> Instructions to follow
Set down, please, without alteration, the lines of the entries below from the first through the one containing "BF16 = mybir.dt.bfloat16".

> Data to process

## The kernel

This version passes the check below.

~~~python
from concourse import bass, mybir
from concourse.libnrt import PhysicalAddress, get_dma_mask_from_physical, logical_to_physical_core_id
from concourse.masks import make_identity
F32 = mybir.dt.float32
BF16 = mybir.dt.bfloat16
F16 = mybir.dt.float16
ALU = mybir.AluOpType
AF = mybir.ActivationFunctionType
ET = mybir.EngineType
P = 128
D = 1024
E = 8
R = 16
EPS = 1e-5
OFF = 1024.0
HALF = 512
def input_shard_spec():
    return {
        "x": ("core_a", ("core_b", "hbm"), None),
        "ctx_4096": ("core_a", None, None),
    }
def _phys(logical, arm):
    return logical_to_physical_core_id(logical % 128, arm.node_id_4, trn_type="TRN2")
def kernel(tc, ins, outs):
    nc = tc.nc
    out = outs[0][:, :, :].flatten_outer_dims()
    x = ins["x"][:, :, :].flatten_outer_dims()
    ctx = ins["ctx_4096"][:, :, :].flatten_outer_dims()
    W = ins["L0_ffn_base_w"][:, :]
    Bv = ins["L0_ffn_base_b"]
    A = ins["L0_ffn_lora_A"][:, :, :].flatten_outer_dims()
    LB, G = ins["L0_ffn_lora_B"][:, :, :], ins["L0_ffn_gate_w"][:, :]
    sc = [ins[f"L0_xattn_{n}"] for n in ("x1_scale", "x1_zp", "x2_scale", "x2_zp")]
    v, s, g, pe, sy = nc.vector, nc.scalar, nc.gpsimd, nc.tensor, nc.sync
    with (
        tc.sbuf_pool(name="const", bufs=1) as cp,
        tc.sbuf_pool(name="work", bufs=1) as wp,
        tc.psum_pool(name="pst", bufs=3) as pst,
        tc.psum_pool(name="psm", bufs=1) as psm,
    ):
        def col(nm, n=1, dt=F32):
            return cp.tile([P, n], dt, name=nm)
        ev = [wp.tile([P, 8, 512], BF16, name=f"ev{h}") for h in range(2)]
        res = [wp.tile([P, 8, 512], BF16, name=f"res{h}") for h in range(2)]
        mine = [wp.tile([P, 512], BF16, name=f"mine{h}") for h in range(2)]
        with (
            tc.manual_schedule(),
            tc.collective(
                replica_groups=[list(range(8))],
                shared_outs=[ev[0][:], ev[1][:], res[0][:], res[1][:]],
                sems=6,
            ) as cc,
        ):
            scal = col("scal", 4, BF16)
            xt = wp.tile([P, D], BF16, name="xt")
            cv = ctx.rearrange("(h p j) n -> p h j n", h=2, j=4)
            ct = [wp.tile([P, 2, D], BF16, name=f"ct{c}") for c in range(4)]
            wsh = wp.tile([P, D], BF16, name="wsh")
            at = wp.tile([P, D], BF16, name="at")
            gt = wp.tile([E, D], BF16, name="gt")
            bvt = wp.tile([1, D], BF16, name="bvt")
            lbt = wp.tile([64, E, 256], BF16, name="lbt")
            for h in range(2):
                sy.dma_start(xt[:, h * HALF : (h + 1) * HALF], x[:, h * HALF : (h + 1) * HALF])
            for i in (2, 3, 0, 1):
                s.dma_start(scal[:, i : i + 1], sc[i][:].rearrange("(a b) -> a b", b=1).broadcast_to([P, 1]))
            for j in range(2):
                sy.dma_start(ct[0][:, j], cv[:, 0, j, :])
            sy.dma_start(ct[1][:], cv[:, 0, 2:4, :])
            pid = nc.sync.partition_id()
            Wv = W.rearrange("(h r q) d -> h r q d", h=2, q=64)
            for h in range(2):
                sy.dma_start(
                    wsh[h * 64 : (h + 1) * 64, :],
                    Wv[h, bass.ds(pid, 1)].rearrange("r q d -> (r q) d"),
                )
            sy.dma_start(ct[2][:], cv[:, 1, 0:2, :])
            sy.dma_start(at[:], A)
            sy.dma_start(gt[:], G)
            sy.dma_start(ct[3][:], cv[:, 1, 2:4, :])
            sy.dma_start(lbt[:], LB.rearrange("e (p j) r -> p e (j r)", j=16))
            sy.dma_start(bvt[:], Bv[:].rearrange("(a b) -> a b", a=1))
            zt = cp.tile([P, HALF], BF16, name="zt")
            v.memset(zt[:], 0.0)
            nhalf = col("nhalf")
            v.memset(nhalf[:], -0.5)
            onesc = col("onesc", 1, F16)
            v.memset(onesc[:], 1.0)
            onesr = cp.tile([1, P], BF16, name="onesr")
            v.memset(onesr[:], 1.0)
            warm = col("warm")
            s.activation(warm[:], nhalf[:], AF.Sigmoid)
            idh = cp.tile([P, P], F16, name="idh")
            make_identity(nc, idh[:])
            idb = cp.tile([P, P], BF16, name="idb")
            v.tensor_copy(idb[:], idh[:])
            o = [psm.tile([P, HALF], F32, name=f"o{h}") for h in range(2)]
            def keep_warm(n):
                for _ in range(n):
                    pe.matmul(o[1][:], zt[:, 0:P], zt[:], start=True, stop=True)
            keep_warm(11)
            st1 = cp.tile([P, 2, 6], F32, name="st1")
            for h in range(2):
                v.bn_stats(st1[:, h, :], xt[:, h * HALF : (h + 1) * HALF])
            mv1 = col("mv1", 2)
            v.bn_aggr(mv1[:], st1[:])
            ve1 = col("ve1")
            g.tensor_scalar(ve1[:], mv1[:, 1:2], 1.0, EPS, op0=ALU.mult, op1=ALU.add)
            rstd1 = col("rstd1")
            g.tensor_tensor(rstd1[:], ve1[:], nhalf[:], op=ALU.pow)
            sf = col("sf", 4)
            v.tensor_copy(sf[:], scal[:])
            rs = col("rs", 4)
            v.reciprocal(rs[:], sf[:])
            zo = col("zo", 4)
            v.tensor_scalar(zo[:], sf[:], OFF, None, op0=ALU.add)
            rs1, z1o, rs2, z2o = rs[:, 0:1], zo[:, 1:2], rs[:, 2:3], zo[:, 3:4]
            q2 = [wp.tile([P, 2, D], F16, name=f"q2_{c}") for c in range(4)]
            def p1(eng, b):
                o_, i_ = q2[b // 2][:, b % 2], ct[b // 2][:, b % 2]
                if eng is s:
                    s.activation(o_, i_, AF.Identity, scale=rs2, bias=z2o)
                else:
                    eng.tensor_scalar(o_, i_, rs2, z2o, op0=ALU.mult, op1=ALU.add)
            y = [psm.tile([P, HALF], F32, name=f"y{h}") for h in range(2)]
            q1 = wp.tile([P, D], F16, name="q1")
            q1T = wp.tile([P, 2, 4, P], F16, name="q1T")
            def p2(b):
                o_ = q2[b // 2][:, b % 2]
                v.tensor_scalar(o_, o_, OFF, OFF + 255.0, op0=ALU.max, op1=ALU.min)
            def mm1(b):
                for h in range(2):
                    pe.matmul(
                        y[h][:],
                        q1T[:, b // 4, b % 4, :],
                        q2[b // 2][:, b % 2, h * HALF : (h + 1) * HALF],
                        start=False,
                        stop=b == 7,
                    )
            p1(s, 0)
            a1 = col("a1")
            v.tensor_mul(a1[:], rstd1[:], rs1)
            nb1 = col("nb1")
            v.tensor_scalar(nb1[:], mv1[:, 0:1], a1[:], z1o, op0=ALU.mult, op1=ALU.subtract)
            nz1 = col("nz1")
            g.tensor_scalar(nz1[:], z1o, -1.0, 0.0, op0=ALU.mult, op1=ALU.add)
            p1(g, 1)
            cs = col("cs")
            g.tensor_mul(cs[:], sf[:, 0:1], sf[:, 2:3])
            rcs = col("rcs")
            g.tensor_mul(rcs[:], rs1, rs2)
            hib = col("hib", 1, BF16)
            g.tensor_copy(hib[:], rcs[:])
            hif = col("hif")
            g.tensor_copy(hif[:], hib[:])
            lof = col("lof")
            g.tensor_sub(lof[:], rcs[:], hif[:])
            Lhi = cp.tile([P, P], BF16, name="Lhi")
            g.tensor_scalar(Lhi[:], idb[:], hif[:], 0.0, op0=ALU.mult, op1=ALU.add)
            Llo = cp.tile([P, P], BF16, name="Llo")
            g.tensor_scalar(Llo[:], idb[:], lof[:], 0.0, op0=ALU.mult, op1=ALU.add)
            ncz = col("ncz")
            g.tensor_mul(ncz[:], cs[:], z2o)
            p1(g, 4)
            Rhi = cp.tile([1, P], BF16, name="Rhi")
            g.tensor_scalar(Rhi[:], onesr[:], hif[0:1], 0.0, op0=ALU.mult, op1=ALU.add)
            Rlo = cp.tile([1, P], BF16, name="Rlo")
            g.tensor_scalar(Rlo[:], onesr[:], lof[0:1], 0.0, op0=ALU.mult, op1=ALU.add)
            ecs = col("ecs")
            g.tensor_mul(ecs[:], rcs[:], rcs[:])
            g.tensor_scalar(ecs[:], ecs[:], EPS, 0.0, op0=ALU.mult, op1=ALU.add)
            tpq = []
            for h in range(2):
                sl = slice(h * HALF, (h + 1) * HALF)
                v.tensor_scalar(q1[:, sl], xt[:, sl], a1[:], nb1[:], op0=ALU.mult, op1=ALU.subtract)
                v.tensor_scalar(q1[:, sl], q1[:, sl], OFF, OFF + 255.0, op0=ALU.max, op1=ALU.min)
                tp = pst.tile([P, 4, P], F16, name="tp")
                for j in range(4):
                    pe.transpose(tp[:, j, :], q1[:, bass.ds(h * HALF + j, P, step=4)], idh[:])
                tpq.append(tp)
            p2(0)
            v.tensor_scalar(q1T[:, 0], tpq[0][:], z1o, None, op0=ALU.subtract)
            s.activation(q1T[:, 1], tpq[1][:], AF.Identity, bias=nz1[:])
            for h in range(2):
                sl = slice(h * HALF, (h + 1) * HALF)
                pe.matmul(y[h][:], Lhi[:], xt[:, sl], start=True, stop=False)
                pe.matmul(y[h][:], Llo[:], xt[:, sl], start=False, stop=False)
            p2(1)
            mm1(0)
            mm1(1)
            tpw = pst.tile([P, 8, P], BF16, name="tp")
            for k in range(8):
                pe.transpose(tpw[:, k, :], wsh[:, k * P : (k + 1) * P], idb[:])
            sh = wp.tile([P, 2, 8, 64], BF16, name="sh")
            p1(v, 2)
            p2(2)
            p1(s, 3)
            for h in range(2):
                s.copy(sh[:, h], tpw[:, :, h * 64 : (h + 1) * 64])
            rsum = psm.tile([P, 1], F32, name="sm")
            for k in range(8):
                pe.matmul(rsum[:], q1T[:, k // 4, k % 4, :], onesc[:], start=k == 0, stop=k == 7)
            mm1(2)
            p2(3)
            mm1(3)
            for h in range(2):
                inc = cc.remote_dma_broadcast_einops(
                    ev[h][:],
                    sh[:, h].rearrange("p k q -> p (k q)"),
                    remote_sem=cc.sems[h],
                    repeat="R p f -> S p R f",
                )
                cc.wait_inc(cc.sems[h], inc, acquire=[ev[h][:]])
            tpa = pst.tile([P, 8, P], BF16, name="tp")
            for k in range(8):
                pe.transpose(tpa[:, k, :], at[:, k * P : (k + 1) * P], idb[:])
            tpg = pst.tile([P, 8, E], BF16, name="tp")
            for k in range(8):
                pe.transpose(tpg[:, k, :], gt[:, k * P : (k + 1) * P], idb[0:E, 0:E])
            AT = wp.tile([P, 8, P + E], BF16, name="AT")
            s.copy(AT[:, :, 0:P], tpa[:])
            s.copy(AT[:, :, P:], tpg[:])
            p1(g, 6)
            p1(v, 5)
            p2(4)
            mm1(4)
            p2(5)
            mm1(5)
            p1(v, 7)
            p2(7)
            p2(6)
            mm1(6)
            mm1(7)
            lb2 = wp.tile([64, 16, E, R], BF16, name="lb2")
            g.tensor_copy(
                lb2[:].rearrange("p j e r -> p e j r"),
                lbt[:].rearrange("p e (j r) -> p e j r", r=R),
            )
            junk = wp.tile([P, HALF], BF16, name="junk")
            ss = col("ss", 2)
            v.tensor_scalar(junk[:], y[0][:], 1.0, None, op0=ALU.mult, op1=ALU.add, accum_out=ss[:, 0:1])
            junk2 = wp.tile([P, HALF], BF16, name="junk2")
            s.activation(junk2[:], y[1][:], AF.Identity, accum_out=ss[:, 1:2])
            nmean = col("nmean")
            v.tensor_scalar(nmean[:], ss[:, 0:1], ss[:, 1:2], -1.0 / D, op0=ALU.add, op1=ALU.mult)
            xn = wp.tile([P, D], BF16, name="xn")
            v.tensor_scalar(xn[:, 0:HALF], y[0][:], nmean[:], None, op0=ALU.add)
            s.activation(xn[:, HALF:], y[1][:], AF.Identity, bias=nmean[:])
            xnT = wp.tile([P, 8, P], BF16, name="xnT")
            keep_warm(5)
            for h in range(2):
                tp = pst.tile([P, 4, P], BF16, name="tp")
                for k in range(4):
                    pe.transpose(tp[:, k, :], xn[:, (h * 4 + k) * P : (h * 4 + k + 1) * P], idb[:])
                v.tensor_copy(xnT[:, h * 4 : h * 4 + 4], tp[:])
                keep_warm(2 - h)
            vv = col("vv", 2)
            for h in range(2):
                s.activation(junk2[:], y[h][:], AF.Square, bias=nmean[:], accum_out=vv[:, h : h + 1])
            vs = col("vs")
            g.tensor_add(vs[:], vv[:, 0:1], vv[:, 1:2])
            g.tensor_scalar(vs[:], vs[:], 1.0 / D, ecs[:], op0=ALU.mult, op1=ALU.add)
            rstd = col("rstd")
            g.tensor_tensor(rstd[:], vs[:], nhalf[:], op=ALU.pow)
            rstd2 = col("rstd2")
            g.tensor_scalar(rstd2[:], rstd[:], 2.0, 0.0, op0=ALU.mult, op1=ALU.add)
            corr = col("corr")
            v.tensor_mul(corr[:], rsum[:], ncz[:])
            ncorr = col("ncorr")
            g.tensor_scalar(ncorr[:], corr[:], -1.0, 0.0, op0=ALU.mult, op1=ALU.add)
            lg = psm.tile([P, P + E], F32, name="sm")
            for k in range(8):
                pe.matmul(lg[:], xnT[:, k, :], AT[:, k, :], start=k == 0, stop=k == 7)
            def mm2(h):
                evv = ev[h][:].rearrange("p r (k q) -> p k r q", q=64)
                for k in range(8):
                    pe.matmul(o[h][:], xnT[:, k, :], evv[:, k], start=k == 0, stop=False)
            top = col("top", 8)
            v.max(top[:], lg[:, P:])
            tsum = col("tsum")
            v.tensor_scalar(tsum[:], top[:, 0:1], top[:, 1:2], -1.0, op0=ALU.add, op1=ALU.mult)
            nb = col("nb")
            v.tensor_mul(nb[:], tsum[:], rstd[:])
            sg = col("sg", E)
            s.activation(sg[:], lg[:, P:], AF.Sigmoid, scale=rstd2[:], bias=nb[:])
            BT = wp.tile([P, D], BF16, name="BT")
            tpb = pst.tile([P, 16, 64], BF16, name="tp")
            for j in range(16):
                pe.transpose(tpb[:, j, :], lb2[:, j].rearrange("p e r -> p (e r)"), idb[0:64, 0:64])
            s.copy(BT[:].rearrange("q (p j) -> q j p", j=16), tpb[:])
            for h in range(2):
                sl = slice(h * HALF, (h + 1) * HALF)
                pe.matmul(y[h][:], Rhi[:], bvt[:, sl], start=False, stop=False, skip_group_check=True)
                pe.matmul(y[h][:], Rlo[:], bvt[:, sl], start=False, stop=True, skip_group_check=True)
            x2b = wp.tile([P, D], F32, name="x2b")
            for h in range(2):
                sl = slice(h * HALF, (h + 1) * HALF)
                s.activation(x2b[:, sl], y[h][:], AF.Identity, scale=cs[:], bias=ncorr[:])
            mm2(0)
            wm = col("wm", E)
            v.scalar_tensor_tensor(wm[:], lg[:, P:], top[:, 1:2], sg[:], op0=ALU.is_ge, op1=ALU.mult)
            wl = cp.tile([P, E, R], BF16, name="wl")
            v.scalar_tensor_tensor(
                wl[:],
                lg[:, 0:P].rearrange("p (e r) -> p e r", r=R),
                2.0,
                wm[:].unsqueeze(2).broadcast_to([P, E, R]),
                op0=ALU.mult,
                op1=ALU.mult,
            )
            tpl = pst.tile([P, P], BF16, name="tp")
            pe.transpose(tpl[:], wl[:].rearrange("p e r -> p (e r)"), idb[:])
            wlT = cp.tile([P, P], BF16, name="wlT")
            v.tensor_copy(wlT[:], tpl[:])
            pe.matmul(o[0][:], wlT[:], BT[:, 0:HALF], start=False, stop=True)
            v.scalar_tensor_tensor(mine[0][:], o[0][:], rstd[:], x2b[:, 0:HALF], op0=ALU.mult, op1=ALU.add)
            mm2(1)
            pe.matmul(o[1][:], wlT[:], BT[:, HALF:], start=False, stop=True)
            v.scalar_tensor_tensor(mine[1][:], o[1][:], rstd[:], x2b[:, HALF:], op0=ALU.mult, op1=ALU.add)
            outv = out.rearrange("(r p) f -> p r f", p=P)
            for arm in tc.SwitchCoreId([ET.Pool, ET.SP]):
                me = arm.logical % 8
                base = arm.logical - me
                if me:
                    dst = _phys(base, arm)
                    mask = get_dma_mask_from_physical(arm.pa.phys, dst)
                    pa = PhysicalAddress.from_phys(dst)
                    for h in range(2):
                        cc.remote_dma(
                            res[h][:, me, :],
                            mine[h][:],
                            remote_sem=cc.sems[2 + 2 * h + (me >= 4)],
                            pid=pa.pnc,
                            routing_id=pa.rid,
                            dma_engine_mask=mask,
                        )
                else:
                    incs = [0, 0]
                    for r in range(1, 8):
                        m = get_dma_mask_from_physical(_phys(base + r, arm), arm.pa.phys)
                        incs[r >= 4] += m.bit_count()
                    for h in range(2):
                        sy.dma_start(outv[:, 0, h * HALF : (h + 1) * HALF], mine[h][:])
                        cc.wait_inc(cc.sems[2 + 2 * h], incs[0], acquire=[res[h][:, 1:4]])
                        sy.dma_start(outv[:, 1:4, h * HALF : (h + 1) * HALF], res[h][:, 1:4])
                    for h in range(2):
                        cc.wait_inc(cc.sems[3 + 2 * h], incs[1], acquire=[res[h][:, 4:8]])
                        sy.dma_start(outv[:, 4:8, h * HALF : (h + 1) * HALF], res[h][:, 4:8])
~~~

> Task answer
## The kernel

This version passes the check below.

~~~python
from concourse import bass, mybir
from concourse.libnrt import PhysicalAddress, get_dma_mask_from_physical, logical_to_physical_core_id
from concourse.masks import make_identity
F32 = mybir.dt.float32
BF16 = mybir.dt.bfloat16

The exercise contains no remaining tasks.